¡Hola! Soy Melissa.

Venezolana en algún rincón del mundo.Viajera—o “pata caliente” como diría mi abuela. Todas los lugares que he visitado o donde he vivido han sido marcos de experiencias únicas que hicieron de mi vida un sinfín de historias de lucha, amor, pérdida, crecimiento, y mucho más. Quiero compartir con ustedes todas esas experiencias (y consejos de todo lo aprendido), y así inspirarlos a construir el mundo que los haga feliz 🙂

Mi infancia fue compartida entre un pueblito de la costa venezolana llamado Punto Fijo, y la gran manzana.

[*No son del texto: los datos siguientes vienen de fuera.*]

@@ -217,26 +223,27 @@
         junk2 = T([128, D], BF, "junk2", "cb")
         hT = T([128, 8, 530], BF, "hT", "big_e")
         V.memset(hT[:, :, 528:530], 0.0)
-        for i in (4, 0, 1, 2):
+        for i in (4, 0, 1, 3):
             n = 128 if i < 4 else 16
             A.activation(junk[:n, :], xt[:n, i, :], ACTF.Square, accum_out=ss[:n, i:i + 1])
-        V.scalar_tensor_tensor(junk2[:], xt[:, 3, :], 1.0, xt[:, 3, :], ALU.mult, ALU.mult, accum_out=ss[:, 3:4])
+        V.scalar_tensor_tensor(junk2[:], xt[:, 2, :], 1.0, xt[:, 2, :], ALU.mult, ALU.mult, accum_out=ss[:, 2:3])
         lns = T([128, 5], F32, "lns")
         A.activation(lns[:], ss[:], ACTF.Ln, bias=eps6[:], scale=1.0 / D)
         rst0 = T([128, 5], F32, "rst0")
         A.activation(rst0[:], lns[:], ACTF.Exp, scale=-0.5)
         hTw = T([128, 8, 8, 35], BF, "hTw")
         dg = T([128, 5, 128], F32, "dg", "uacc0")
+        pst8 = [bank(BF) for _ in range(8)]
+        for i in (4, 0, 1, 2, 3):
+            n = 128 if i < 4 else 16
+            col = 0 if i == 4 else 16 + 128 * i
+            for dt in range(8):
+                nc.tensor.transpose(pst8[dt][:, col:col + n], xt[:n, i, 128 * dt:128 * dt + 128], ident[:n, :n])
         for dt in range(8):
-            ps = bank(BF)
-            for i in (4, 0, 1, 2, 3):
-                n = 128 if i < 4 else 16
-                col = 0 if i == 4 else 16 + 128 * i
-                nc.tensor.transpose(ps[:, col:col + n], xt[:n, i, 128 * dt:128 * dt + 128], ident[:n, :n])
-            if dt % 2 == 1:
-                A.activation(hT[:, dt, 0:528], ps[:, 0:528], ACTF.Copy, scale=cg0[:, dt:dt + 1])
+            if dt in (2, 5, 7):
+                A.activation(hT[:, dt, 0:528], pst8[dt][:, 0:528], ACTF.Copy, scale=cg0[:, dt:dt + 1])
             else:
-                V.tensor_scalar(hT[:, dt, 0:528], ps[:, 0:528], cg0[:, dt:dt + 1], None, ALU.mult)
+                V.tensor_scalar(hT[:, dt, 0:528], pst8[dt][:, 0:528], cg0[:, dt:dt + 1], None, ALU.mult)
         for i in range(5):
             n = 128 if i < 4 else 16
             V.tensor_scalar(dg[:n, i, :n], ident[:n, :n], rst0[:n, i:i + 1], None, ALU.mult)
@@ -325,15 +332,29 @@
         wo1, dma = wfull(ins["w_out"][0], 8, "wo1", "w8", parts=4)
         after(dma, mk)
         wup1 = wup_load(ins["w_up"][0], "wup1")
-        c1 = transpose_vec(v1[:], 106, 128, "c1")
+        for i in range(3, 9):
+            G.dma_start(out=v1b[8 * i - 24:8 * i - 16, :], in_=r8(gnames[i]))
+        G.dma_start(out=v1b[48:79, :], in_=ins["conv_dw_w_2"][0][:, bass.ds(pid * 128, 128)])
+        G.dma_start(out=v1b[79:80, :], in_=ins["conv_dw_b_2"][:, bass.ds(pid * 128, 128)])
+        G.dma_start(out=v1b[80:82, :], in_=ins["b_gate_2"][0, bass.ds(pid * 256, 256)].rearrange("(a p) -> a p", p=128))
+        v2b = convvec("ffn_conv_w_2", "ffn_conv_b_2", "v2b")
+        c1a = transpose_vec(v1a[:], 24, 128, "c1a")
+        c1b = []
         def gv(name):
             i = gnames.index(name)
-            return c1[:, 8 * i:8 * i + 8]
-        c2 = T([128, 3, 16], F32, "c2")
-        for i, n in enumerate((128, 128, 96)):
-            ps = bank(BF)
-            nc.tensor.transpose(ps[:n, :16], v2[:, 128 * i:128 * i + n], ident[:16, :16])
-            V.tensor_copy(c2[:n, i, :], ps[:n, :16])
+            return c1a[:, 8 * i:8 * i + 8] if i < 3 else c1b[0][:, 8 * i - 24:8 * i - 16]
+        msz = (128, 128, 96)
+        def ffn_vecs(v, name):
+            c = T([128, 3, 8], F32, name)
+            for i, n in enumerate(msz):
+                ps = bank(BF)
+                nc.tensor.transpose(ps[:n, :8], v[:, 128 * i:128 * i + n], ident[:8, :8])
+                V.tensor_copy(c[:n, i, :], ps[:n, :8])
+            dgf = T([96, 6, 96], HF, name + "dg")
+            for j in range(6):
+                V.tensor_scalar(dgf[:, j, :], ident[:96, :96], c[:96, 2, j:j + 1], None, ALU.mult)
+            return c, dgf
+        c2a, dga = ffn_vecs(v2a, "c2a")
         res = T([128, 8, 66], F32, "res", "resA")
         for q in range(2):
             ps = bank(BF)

Contrastes que marcaron enormemente mi vida y puedo decir que mi personalidad también. Luego, por situaciones de la vida, fui rebotando por Rabat, Las Palmas, Buenos Aires, San Francisco, y ahora, volví a Nueva York. Todos estos lugares sirvieron de fondo para muchas historias que me hicieron quien soy, y de las cuales aprendí muchísimo.

Me gradué en Relaciones Públicas (estudié Turismo en Venezuela y me dí cuenta que era viajar lo que me gustaba, no trabajar en servicios turísticos 🙂 ) en Argentina, y luego de un par de años trabajando en ventas en una de las empresas de software de mayor crecimiento en el mercado, tuve la oportunidad de mudarme a San Francisco y unirme al equipo de Marketing. Ha sido un camino largo, y nada fácil, pero si fue posible.

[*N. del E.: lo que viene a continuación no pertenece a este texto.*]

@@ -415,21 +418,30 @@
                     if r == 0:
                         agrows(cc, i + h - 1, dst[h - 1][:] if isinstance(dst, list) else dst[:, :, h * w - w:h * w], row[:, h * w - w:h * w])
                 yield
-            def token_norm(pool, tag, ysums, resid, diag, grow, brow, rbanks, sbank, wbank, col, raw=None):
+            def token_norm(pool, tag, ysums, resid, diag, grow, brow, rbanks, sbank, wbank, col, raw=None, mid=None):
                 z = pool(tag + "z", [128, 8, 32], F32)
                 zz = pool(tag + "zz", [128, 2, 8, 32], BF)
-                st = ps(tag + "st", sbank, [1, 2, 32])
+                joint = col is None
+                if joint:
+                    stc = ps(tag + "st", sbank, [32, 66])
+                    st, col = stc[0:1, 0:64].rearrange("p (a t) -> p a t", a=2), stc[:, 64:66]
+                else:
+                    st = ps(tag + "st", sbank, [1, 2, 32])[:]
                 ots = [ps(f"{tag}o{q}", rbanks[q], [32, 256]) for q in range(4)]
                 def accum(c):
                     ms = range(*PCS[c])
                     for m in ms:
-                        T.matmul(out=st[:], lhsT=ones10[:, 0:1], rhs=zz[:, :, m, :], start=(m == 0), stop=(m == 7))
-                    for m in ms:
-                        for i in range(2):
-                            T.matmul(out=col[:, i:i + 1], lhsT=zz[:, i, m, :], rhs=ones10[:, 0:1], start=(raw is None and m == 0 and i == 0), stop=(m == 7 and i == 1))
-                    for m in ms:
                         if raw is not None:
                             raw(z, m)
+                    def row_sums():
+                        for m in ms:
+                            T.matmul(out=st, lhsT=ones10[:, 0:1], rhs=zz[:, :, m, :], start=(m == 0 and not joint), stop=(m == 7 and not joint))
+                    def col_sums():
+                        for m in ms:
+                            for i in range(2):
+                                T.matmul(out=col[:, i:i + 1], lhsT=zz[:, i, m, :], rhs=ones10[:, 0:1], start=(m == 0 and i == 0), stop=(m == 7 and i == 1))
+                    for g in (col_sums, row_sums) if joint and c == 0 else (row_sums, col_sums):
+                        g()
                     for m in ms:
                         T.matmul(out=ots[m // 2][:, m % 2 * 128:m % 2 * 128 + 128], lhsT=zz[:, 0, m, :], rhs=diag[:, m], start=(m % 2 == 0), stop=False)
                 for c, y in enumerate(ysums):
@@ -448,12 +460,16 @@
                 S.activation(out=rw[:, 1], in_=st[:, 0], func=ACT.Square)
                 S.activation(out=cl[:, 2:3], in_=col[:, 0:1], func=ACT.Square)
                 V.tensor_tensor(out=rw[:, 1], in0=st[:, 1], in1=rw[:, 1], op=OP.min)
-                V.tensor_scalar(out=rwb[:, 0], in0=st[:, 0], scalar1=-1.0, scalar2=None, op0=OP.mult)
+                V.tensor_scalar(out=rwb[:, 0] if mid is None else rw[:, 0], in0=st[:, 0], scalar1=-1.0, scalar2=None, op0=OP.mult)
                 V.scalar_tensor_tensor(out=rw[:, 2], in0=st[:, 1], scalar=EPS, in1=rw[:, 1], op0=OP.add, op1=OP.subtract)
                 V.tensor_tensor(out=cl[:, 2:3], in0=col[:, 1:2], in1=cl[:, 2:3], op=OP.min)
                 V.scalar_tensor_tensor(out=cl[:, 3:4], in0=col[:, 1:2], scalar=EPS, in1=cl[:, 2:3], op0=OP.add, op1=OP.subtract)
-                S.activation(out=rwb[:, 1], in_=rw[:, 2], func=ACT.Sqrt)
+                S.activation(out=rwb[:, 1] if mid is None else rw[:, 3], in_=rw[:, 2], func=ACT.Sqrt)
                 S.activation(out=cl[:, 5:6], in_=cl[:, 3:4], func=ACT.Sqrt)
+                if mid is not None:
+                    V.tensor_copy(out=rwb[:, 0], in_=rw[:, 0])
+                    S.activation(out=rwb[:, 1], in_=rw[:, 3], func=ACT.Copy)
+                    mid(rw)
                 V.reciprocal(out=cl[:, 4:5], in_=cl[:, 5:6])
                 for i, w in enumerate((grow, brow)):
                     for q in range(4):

En San Francisco no sólo encontré la meca de mi carrera, pero mejor aún, encontré el amor. Un amor muy buscado, muy deseado, y en especial, muy visualizado. Luego de varios relaciones fracasadas, y un sinfín de historias frustrantes, encontré al hombre de mi vida, que es mucho mejor que un príncipe azul. ¿Cómo lo encontré? Bueno, como les dije, mucha visualización y descarte de “bad choices”, y también le debo algo de ayuda a Tinder. Si, somos un “Tinder Success Story”.

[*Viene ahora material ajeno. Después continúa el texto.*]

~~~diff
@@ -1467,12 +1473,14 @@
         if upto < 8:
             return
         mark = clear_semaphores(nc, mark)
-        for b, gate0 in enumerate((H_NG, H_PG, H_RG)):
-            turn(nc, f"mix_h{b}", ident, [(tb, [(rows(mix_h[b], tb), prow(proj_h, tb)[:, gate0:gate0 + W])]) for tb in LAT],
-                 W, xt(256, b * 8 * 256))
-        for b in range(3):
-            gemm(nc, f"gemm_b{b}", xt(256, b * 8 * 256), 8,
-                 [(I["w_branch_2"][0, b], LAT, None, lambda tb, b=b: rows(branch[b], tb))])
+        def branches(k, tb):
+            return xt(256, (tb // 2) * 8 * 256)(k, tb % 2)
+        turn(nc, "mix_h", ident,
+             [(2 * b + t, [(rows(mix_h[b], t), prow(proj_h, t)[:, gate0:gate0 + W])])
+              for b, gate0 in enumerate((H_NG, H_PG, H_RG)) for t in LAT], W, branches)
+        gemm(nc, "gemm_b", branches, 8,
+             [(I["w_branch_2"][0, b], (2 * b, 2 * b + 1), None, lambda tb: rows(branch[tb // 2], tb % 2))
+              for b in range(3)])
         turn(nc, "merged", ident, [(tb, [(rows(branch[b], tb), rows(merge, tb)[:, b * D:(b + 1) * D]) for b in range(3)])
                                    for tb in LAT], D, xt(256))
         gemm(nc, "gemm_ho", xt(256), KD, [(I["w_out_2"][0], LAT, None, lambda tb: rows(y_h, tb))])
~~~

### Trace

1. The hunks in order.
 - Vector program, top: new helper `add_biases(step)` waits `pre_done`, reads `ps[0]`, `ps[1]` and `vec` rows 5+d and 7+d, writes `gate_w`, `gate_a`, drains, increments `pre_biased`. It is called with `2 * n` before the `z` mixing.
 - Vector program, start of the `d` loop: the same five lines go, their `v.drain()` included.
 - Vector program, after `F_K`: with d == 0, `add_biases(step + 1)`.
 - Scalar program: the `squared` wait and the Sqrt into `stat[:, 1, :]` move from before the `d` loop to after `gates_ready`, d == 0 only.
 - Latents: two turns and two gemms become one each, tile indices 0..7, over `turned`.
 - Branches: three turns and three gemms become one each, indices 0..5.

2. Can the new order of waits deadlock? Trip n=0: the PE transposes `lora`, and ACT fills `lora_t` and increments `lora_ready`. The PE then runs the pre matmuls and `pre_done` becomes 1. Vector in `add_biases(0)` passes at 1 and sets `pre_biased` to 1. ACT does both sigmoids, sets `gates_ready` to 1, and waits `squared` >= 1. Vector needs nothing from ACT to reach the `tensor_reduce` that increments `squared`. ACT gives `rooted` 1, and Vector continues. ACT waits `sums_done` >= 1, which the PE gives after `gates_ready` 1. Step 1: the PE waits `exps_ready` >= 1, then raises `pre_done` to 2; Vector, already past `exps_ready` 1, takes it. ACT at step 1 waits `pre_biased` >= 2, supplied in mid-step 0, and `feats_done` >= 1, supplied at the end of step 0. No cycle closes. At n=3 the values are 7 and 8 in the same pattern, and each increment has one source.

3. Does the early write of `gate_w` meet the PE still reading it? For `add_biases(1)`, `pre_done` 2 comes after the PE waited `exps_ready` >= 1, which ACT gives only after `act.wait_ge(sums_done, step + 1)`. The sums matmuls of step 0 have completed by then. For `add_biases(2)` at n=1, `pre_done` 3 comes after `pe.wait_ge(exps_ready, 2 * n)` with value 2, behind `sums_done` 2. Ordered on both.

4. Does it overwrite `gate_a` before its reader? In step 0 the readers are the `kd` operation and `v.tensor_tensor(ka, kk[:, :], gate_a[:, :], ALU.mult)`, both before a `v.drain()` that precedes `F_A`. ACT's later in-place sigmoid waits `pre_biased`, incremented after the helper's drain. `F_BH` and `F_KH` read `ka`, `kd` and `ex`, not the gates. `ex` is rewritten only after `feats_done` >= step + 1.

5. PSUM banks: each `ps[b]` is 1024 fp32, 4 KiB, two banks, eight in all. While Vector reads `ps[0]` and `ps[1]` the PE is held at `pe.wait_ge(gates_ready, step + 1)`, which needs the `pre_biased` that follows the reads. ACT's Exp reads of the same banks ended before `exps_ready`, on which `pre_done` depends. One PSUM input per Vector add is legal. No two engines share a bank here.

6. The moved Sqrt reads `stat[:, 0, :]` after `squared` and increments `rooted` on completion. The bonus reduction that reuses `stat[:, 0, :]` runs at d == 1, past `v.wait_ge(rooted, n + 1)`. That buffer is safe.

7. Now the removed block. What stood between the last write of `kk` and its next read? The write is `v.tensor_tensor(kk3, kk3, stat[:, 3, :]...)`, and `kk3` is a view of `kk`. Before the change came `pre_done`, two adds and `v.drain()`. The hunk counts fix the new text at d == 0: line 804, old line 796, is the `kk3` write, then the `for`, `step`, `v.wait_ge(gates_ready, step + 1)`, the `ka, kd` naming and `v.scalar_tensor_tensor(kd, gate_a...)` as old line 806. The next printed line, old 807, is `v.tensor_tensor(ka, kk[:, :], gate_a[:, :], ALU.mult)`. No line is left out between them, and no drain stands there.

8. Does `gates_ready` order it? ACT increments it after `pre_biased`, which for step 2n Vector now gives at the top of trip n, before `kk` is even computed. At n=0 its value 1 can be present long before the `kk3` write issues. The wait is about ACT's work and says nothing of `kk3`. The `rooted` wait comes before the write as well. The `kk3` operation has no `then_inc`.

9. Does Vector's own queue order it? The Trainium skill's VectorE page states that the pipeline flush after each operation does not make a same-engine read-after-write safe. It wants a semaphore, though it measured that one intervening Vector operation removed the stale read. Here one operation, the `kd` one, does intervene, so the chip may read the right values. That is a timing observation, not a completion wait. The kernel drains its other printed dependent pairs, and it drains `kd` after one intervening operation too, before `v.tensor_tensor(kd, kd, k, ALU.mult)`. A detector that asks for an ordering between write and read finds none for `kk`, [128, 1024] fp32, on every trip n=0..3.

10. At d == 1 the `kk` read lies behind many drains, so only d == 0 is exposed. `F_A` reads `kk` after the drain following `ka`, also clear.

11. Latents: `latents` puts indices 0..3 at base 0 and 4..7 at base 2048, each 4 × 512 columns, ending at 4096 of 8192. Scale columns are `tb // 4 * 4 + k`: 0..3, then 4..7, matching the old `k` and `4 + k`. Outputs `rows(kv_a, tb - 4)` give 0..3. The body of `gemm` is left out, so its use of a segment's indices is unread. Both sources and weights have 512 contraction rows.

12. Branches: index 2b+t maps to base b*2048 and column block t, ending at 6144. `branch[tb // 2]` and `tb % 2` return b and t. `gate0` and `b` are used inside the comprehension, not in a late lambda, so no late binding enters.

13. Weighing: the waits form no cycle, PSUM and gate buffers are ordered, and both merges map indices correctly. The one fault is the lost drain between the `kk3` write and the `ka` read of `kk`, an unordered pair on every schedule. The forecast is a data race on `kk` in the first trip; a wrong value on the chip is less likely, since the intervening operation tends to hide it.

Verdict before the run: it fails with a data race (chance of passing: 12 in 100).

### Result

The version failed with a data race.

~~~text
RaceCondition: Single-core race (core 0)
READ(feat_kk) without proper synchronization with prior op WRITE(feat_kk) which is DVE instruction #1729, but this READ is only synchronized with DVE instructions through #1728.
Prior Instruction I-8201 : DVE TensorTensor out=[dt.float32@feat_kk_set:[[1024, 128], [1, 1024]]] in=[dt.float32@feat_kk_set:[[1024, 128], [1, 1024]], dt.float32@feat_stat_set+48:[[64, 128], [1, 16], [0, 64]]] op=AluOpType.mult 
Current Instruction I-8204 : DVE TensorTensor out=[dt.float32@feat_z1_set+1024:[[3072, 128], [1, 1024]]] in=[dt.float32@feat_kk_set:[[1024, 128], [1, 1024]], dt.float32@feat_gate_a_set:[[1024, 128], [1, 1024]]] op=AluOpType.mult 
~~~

La razón que decidí compartir historias y aprendizajes en este blog, es porque me he pasado gran parte de mi vida adulta aconsejando a personas a mi alrededor. No por creerme el ser supremo de sabiduría, sino porque me tocaron vivir experiencias diferentes al promedio que me empujaron a ver la vida desde otra perspectiva. Y eso, es algo que me ha ayudado a lograr muchas cosas, y hoy, puedo decir que me ayudó a encontrar la felicidad. ¿Cómo no querer compartir estos tips con otras personas?